* **WORK ORDER**: Only the lines below, from the one with "- Statistics moved" through the one with "- Half 0's mixer", are to be written out, exactly.

(Beginning of RAW DATA)

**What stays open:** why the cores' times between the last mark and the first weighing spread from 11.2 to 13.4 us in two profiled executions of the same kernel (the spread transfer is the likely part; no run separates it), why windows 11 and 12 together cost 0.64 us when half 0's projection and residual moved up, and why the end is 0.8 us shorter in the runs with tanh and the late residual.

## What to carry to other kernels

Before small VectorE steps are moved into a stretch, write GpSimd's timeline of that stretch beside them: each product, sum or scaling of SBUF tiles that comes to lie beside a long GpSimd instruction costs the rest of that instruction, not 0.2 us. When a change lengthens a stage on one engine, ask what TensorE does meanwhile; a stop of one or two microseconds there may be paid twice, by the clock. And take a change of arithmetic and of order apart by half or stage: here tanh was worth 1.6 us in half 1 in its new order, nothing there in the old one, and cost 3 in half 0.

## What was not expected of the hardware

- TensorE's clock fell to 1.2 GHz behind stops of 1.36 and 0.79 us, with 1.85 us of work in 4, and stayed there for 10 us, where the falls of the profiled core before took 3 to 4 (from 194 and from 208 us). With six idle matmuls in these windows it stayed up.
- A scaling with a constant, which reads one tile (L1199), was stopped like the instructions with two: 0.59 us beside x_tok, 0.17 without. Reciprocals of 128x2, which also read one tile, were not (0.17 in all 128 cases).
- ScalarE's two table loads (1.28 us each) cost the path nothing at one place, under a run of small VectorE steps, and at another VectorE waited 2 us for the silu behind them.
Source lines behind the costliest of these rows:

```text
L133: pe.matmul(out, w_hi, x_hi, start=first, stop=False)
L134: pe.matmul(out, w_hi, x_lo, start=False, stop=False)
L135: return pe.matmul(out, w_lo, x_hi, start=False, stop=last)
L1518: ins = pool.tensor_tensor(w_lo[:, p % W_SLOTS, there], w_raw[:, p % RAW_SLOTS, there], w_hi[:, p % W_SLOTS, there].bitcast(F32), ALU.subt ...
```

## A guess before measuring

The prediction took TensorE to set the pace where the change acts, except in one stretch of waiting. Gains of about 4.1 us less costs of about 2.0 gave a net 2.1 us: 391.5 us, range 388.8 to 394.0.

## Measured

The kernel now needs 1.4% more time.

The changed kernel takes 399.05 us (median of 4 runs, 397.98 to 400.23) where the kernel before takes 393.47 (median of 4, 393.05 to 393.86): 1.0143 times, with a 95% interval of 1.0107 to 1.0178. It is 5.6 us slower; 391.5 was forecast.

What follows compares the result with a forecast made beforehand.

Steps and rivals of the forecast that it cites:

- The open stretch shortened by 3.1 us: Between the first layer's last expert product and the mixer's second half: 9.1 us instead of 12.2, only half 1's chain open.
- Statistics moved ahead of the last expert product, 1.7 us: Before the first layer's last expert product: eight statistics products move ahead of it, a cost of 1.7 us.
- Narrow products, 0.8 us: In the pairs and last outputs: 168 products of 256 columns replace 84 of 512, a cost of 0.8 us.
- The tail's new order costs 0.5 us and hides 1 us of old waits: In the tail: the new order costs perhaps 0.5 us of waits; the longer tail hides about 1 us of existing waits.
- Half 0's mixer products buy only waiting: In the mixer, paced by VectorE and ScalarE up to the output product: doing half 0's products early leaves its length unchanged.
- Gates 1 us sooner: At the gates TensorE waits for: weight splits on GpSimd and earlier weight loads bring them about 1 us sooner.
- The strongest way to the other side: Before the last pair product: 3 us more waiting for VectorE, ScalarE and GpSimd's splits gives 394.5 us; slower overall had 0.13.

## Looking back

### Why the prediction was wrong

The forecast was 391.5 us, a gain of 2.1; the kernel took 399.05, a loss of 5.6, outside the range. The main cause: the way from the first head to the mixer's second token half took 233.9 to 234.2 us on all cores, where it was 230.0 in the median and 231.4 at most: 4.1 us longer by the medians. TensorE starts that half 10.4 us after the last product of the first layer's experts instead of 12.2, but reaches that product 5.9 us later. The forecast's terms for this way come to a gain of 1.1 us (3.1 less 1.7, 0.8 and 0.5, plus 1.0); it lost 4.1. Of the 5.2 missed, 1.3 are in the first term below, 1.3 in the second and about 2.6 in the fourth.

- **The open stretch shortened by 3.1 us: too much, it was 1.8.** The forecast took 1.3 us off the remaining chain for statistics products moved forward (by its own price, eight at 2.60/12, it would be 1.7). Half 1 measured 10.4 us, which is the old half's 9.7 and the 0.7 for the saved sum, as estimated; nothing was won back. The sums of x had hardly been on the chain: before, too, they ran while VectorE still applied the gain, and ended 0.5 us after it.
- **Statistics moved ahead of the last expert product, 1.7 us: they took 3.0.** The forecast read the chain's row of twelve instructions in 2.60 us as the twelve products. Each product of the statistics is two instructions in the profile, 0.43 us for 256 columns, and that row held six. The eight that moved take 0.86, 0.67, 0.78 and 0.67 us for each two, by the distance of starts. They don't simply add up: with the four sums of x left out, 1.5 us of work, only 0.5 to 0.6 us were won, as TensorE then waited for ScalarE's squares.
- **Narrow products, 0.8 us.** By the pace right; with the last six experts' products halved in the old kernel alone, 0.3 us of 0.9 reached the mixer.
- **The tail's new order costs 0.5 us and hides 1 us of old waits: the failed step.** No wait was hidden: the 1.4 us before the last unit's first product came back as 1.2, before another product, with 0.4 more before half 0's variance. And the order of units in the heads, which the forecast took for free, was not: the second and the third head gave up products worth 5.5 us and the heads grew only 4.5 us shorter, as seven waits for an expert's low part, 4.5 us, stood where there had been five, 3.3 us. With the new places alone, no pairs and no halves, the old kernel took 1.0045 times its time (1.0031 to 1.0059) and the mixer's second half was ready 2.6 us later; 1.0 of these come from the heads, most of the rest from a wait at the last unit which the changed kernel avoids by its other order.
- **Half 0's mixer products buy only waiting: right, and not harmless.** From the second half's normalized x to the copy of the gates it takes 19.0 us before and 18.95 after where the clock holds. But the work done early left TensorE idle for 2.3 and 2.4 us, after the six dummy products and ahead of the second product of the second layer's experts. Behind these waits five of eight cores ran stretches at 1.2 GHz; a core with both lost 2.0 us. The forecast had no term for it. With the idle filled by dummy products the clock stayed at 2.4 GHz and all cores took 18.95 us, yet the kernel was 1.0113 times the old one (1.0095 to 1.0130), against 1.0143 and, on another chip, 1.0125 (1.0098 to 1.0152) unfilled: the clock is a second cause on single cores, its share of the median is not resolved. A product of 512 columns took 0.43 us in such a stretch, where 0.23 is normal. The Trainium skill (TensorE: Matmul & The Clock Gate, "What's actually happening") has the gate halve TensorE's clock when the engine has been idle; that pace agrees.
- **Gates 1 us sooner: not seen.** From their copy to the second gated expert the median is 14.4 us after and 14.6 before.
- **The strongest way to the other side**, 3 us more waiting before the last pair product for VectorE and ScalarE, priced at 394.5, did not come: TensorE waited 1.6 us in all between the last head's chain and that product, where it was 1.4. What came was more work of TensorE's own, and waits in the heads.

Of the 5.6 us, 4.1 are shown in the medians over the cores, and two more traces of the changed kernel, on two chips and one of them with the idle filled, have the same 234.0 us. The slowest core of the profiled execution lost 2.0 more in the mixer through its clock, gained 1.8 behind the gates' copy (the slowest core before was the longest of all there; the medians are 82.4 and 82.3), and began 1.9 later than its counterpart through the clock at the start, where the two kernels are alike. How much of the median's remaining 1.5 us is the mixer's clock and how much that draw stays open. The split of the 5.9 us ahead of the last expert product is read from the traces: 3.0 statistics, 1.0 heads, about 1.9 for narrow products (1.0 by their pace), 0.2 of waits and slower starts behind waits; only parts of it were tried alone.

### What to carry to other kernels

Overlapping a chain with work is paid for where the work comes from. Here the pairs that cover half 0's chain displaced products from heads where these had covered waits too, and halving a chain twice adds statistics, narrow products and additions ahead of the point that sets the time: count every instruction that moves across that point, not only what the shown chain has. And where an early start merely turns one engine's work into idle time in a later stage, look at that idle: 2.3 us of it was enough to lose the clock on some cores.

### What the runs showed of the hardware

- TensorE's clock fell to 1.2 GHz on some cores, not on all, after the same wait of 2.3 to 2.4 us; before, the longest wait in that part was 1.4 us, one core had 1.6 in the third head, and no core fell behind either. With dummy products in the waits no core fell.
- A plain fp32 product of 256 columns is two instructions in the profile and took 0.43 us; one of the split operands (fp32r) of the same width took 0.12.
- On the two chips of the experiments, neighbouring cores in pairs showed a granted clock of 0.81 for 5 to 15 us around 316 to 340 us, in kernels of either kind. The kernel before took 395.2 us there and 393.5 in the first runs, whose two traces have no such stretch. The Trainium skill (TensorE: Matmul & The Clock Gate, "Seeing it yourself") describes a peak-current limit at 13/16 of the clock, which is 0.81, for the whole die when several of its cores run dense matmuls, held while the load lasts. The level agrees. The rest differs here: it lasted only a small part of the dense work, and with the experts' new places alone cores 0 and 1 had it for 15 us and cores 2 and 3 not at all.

(End of RAW DATA)

* **WORKED SOLUTION**:
- Statistics moved ahead of the last expert product, 1.7 us: Before the first layer's last expert product: eight statistics products move ahead of it, a cost of 1.7 us.
- Narrow products, 0.8 us: In the pairs and last outputs: 168 products of 256 columns replace 84 of 512, a cost of 0.8 us.
- The tail's new order costs 0.5 us and hides 1 us of old waits: In the tail: the new order costs perhaps 0.5 us of waits; the longer tail hides about 1 us of existing waits.
- Half 0's mixer products buy only waiting: In the mixer, paced by VectorE and ScalarE up to the output product: doing half 0's products early leaves its length unchanged.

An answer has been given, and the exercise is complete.